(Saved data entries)
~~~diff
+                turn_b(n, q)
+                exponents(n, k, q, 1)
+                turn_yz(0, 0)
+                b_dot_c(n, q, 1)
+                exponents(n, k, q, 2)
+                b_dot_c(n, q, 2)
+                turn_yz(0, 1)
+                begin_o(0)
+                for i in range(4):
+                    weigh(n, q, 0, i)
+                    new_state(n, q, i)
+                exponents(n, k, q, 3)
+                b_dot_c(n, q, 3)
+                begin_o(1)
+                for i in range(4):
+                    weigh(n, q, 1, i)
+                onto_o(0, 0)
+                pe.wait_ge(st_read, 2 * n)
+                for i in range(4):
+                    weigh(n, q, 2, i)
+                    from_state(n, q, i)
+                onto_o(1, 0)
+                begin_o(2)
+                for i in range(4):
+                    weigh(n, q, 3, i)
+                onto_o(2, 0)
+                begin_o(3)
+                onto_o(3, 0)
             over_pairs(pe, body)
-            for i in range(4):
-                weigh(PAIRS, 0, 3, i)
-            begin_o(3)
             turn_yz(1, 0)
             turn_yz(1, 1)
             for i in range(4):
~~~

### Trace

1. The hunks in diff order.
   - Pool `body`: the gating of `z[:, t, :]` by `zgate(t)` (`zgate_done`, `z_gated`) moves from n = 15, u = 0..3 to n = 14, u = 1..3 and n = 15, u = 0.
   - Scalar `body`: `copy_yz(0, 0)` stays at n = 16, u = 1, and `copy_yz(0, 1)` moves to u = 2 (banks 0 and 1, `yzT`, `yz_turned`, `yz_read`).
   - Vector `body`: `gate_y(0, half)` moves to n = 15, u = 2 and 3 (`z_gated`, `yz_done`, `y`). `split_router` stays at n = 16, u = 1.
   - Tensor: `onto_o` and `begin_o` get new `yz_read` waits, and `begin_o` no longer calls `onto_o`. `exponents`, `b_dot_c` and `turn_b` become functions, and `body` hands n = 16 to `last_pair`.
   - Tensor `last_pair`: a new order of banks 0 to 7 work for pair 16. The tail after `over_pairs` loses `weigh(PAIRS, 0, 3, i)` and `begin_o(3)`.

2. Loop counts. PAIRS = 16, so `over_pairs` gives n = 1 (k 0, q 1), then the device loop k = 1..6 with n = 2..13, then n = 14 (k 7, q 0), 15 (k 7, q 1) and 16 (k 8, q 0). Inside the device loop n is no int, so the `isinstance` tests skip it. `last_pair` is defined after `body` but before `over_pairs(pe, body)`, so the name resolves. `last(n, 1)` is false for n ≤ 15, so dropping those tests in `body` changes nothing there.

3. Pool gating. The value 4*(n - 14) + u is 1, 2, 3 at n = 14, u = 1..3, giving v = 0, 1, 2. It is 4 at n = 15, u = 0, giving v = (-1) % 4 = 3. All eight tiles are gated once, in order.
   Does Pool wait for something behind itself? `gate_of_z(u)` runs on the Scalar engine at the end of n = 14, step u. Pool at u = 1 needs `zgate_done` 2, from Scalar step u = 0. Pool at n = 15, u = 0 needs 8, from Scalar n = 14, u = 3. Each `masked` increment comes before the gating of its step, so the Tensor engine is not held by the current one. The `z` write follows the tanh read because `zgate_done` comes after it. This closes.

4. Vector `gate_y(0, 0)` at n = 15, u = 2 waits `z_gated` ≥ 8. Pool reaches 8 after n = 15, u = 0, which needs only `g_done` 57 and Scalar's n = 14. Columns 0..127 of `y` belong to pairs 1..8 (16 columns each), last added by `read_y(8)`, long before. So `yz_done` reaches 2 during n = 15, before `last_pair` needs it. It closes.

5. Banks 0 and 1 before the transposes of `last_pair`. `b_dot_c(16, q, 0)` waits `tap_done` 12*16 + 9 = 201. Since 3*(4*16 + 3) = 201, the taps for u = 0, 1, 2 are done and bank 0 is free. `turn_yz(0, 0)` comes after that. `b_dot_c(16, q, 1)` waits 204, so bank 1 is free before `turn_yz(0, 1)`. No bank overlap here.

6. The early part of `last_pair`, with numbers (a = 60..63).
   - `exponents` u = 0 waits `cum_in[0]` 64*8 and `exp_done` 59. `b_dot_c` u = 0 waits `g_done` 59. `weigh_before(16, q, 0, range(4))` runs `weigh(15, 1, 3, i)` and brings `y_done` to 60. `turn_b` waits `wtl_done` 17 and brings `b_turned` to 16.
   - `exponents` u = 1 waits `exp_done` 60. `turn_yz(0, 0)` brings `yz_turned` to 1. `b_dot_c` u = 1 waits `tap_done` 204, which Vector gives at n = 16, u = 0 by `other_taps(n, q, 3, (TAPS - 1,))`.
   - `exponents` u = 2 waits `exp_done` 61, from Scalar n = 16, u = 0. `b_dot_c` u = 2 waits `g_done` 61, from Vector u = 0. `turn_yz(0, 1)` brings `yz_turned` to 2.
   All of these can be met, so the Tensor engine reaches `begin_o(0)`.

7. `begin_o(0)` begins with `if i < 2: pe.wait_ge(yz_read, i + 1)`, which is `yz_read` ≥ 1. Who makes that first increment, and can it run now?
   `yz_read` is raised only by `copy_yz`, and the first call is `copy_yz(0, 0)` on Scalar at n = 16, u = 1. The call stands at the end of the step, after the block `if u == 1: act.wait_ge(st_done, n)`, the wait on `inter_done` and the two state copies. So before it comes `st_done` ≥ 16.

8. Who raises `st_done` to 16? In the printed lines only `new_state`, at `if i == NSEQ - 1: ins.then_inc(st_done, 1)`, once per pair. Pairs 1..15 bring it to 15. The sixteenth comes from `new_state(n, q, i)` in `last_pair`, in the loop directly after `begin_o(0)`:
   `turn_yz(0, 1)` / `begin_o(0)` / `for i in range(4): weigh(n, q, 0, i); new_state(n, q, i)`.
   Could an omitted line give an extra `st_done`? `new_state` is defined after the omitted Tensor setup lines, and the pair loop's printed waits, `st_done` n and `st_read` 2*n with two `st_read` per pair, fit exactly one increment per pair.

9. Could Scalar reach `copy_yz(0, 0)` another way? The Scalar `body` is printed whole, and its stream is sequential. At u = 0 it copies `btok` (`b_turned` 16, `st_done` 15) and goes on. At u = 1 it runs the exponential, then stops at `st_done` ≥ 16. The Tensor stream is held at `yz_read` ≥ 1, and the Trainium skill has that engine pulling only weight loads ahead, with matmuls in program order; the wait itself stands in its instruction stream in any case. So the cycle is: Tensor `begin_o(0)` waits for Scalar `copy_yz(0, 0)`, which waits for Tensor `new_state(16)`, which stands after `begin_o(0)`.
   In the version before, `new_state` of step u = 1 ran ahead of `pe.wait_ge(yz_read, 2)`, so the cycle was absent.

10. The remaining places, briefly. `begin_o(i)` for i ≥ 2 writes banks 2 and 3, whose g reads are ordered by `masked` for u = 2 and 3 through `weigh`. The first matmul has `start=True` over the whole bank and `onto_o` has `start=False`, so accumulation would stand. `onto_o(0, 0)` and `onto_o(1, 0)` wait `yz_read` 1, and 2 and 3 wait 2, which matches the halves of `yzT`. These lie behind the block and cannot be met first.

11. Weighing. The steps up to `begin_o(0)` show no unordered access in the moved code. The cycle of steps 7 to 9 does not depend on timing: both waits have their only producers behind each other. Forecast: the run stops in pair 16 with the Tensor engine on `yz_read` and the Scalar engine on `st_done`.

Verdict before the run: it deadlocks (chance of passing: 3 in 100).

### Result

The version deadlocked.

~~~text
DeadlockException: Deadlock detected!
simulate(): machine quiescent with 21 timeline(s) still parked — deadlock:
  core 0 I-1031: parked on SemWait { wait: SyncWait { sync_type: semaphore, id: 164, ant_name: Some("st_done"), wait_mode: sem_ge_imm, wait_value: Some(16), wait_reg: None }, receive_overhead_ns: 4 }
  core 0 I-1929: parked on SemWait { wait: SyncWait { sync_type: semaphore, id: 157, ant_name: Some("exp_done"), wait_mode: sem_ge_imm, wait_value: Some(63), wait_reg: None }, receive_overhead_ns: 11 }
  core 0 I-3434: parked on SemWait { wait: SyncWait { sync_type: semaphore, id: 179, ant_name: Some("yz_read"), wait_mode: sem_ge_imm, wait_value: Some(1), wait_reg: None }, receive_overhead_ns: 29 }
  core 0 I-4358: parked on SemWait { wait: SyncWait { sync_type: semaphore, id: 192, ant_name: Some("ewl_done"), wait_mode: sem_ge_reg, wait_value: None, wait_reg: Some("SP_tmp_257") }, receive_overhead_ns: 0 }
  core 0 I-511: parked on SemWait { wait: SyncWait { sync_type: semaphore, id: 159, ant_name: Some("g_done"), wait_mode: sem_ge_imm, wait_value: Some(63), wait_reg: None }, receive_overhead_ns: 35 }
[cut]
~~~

AIM OF THE EXERCISE ▸ Begin with the line above that has "DeadlockException: Deadlock detected!" and continue through the line that has "core 0 I-4358: parked", setting each one down exactly. Stop there.

SOLUTION FOR THIS TASK ▸
DeadlockException: Deadlock detected!
simulate(): machine quiescent with 21 timeline(s) still parked — deadlock:
  core 0 I-1031: parked on SemWait { wait: SyncWait { sync_type: semaphore, id: 164, ant_name: Some("st_done"), wait_mode: sem_ge_imm, wait_value: Some(16), wait_reg: None }, receive_overhead_ns: 4 }
  core 0 I-1929: parked on SemWait { wait: SyncWait { sync_type: semaphore, id: 157, ant_name: Some("exp_done"), wait_mode: sem_ge_imm, wait_value: Some(63), wait_reg: None }, receive_overhead_ns: 11 }
  core 0 I-3434: parked on SemWait { wait: SyncWait { sync_type: semaphore, id: 179, ant_name: Some("yz_read"), wait_mode: sem_ge_imm, wait_value: Some(1), wait_reg: None }, receive_overhead_ns: 29 }
  core 0 I-4358: parked on SemWait { wait: SyncWait { sync_type: semaphore, id: 192, ant_name: Some("ewl_done"), wait_mode: sem_ge_reg, wait_value: None, wait_reg: Some("SP_tmp_257") }, receive_overhead_ns: 0 }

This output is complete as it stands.